Your instructions:
In the entries below, count every line containing "copy". Return the number and nothing else.

Recorded data:
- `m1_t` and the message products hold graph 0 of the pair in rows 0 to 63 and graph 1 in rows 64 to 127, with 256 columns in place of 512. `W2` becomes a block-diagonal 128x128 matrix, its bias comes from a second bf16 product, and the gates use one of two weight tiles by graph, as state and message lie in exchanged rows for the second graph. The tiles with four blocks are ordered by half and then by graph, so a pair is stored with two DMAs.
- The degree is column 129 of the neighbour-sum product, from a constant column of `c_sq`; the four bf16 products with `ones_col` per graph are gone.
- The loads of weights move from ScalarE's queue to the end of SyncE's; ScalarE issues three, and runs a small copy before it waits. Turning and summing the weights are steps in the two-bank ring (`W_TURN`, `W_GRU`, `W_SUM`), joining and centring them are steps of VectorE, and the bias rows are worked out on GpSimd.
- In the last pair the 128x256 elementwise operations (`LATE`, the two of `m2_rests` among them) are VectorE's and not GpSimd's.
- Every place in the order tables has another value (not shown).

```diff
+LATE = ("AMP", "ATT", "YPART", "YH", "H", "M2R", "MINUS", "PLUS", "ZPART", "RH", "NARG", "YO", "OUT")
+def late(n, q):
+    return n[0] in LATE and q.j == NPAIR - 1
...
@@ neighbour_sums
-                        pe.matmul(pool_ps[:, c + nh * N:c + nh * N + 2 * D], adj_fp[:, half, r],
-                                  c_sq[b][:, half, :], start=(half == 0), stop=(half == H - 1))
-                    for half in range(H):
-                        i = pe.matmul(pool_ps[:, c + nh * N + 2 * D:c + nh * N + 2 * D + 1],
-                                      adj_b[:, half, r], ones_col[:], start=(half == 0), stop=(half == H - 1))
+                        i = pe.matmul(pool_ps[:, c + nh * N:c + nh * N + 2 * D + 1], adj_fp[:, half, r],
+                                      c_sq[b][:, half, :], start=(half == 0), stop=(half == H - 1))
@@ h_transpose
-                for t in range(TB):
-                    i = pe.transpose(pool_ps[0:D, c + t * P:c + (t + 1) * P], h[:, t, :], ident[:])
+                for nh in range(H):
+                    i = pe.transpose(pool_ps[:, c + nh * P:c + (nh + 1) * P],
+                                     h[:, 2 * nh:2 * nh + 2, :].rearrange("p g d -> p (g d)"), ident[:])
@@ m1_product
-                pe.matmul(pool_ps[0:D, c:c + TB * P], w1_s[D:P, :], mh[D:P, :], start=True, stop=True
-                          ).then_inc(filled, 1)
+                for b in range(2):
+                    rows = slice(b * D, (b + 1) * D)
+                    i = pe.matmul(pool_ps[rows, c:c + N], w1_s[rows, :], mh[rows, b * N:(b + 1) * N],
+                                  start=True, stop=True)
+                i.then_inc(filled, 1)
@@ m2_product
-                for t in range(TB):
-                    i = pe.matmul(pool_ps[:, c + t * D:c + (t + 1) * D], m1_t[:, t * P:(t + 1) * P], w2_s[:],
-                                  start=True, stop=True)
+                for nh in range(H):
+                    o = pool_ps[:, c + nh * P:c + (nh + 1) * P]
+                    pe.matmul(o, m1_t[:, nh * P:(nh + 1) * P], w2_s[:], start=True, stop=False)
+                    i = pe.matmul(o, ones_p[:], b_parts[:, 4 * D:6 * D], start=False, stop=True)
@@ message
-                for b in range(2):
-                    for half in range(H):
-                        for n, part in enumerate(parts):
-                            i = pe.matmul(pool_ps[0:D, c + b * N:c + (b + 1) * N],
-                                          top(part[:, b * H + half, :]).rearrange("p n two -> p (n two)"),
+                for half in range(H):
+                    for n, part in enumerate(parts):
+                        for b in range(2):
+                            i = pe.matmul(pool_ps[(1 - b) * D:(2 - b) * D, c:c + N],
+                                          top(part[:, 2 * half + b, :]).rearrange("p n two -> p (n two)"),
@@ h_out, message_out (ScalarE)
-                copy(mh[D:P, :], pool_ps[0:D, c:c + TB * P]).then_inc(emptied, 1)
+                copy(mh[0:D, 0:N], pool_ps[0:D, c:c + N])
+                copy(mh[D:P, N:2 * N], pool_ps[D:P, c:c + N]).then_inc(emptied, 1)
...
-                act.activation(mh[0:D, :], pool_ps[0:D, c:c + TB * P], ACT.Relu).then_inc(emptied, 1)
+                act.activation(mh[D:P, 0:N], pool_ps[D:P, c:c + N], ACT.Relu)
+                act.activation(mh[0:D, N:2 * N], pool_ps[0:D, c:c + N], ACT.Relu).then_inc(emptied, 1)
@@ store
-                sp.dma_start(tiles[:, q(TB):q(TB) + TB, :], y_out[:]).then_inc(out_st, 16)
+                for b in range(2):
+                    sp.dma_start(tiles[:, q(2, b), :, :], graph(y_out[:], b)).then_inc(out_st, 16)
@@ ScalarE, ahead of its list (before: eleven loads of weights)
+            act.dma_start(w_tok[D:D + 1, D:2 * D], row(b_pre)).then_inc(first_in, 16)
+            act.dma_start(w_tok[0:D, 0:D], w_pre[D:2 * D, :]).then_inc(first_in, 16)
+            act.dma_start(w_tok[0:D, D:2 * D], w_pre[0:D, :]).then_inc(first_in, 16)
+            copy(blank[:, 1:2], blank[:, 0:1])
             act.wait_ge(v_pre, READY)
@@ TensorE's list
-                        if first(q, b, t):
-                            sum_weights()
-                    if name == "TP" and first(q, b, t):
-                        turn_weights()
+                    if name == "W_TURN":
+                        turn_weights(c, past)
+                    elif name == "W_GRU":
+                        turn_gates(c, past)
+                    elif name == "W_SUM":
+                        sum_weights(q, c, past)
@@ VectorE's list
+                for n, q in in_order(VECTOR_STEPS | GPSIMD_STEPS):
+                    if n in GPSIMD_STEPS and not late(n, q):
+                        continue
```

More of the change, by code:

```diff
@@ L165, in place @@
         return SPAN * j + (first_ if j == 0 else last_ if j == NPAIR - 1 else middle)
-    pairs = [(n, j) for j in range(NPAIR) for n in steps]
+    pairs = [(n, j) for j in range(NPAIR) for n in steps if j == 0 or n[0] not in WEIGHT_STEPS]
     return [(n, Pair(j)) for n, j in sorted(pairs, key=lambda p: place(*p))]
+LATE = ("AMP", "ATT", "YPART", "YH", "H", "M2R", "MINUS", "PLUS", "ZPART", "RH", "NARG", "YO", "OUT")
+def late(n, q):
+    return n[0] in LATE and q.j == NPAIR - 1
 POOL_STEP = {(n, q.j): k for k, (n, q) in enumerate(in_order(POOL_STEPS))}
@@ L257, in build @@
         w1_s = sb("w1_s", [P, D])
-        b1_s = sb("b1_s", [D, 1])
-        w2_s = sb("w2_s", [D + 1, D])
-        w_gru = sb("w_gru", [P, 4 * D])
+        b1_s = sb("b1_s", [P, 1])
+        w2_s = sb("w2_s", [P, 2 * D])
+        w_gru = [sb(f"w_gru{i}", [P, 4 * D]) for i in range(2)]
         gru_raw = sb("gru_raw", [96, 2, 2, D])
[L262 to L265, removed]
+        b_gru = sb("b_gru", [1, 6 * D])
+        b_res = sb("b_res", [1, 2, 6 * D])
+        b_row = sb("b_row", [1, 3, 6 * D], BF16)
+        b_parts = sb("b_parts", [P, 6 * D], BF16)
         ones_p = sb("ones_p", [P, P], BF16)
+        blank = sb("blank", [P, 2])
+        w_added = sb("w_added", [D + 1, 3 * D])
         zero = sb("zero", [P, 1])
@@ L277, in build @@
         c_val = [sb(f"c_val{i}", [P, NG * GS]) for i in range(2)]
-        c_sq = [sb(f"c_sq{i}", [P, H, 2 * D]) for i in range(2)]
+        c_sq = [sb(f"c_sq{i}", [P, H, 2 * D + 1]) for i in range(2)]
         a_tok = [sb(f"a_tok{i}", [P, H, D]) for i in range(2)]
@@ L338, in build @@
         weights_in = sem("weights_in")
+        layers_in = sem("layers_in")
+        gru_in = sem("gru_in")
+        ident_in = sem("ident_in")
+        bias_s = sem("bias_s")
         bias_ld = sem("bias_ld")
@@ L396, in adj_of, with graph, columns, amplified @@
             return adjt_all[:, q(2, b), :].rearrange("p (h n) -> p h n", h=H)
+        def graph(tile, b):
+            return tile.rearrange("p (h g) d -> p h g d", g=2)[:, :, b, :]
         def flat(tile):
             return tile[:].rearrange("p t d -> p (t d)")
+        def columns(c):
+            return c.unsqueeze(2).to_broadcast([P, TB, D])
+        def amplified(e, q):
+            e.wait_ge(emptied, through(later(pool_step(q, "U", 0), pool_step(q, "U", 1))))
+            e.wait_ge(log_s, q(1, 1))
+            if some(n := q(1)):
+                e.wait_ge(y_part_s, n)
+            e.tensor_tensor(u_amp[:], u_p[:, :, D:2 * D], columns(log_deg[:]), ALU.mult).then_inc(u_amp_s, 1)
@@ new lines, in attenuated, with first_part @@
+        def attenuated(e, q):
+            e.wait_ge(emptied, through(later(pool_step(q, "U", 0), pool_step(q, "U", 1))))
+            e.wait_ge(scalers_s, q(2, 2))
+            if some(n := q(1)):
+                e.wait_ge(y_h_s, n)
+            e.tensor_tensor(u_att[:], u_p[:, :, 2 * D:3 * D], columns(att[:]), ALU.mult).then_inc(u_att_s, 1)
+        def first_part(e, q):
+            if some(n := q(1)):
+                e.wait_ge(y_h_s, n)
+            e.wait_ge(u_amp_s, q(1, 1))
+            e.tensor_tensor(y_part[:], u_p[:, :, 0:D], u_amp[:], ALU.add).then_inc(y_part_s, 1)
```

...

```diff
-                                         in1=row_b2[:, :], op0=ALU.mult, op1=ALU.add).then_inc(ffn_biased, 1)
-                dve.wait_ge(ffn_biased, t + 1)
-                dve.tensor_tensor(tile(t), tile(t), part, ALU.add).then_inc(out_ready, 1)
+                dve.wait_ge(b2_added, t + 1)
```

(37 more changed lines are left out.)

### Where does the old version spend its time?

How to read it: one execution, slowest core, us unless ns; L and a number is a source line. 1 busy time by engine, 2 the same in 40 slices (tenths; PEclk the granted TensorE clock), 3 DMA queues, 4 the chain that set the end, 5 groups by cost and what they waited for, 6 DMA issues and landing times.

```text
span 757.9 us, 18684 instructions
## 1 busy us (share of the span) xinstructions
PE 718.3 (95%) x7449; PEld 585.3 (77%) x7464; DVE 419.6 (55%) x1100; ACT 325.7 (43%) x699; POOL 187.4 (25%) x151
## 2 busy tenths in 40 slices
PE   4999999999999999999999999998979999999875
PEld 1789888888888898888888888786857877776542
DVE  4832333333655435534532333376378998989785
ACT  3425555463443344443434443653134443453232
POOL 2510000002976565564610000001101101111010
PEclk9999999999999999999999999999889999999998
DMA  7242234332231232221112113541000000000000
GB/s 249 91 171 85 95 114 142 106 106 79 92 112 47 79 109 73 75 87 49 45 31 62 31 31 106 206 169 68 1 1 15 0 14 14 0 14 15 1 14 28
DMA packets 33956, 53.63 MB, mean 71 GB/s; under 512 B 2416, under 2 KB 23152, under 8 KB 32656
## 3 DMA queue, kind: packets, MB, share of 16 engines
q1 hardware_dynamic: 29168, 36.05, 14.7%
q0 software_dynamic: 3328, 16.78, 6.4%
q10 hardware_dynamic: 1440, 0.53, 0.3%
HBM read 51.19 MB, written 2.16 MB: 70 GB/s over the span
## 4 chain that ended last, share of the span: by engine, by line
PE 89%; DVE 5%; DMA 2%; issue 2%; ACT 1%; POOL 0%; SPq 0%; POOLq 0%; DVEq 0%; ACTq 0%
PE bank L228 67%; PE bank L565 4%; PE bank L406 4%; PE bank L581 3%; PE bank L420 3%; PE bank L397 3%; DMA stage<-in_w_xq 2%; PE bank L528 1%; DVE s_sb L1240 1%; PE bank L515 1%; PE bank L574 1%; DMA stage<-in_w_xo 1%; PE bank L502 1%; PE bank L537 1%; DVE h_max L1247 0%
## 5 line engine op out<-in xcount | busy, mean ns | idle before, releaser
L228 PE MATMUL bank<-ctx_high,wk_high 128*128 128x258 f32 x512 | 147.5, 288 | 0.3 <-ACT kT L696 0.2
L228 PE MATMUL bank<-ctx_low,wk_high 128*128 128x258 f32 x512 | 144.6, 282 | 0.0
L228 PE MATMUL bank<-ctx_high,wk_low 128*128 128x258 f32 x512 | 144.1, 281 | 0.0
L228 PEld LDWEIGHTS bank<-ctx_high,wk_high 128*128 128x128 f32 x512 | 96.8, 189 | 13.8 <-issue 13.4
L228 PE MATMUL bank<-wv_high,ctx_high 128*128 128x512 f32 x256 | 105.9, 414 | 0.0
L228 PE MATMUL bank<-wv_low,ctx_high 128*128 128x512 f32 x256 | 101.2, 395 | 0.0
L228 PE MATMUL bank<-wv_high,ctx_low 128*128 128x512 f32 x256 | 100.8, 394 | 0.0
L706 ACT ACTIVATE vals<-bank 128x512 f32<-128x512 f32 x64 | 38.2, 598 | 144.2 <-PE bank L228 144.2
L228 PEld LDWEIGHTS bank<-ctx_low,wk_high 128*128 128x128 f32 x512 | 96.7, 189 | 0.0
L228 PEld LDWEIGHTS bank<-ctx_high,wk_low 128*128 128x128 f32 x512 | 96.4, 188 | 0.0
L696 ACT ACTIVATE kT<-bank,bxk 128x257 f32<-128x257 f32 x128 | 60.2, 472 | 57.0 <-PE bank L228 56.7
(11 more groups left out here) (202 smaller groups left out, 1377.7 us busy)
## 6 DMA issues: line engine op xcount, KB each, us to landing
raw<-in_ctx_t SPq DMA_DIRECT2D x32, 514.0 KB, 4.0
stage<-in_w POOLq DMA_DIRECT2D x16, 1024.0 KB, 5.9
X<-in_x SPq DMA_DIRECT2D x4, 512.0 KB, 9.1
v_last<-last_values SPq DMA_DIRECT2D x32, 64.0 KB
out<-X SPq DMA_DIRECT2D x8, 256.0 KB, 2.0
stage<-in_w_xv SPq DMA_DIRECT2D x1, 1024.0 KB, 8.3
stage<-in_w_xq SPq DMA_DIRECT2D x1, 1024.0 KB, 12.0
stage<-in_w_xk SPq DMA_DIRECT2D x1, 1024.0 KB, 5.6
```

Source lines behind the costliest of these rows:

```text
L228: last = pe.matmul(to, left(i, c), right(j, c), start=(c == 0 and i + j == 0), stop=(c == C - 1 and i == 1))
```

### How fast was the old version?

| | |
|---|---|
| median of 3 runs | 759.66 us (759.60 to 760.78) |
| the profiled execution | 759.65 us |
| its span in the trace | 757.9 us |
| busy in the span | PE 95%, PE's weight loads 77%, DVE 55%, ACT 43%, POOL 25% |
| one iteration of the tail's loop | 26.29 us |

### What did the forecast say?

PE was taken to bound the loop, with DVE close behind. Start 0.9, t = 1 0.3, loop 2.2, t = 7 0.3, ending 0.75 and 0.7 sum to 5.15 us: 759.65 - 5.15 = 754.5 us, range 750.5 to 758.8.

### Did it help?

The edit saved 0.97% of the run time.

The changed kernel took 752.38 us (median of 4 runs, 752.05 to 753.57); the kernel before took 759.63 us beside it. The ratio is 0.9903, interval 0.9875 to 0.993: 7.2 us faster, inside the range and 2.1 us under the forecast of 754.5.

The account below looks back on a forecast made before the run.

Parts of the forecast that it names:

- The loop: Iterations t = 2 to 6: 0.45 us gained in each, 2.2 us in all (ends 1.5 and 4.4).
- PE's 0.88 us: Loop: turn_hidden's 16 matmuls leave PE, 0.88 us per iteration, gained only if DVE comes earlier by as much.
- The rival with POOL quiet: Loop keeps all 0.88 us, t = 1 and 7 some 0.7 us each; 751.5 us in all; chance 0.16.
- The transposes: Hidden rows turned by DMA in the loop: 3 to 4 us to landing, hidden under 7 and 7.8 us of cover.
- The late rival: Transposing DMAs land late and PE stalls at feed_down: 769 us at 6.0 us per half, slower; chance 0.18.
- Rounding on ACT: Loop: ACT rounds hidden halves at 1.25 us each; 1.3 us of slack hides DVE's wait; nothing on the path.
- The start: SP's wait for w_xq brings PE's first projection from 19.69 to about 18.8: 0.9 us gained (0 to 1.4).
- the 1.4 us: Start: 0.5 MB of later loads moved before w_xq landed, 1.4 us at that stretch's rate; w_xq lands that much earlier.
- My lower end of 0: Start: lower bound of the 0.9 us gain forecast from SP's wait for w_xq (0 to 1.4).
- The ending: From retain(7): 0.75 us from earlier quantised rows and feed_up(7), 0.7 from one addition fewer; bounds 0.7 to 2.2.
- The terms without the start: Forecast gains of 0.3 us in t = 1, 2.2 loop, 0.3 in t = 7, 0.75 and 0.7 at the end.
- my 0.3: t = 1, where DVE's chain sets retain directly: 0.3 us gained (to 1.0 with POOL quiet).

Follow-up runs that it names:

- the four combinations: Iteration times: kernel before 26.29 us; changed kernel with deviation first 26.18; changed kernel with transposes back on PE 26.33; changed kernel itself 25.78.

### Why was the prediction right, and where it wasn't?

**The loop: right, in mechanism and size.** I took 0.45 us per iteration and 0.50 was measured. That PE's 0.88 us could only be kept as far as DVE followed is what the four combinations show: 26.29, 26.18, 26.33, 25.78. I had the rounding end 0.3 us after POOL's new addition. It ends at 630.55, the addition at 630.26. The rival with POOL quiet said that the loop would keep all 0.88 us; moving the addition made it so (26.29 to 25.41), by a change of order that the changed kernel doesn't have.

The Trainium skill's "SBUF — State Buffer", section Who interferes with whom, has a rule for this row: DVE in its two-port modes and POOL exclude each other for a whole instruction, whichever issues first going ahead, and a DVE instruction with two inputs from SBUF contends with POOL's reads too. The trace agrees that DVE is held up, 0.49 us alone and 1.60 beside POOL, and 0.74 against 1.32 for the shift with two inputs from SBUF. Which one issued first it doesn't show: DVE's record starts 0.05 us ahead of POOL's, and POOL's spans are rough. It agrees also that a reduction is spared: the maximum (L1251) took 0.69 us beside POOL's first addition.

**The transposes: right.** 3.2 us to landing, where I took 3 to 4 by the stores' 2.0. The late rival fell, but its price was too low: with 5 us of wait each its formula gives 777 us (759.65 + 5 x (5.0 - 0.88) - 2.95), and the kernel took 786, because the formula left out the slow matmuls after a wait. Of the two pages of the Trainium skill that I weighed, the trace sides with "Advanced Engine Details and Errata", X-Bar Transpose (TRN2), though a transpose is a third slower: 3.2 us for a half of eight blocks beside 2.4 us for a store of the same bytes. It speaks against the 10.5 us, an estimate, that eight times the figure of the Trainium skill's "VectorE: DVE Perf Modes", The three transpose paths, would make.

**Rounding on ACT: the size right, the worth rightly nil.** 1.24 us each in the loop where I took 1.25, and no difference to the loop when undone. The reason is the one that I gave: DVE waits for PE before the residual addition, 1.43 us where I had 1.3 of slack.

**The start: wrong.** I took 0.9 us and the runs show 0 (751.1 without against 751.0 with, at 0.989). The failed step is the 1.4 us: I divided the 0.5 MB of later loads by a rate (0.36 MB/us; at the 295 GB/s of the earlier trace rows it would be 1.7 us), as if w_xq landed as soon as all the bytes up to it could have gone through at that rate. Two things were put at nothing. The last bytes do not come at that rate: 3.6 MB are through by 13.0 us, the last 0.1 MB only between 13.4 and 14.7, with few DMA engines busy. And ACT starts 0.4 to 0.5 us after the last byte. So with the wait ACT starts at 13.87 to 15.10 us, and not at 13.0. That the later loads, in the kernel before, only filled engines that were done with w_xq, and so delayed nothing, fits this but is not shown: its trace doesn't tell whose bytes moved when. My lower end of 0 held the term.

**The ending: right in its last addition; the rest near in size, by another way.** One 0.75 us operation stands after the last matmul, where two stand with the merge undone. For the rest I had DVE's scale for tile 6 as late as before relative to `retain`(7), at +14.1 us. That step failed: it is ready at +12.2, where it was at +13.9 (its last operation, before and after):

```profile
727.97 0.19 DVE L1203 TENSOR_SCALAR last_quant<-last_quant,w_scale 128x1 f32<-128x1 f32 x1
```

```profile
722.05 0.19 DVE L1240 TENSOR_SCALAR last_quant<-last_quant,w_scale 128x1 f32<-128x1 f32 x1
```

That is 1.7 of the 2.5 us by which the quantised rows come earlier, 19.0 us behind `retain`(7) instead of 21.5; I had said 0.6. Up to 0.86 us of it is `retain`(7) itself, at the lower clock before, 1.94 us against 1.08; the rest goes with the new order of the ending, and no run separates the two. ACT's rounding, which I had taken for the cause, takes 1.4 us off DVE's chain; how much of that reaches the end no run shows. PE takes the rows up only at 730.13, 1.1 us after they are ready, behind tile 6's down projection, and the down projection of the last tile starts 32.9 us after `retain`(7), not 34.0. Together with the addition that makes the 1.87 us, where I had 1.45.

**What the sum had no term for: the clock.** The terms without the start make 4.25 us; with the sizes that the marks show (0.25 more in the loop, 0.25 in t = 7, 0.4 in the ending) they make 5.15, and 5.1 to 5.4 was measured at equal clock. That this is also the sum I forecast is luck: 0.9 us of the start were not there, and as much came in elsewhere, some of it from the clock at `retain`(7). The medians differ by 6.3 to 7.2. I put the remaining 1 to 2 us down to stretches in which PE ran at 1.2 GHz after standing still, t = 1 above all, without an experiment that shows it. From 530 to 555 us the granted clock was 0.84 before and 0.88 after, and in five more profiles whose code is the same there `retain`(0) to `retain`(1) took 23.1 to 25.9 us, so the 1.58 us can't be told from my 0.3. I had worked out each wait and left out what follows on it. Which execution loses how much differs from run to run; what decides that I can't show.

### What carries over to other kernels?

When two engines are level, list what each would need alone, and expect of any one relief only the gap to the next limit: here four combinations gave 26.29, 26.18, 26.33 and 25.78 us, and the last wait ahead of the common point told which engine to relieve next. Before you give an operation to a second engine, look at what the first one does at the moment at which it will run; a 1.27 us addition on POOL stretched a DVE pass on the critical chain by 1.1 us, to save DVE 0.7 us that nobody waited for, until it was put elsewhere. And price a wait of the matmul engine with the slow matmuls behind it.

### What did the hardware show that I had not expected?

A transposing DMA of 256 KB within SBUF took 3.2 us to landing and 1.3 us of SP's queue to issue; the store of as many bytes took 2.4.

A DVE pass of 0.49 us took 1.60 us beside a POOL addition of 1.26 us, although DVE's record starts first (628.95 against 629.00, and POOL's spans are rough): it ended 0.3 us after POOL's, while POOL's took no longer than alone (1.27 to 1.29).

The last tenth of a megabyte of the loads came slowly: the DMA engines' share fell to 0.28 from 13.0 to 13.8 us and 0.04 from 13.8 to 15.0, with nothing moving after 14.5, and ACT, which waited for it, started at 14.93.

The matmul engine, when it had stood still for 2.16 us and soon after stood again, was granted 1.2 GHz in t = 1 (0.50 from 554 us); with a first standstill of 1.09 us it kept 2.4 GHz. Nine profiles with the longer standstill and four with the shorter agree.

Exercise response:
5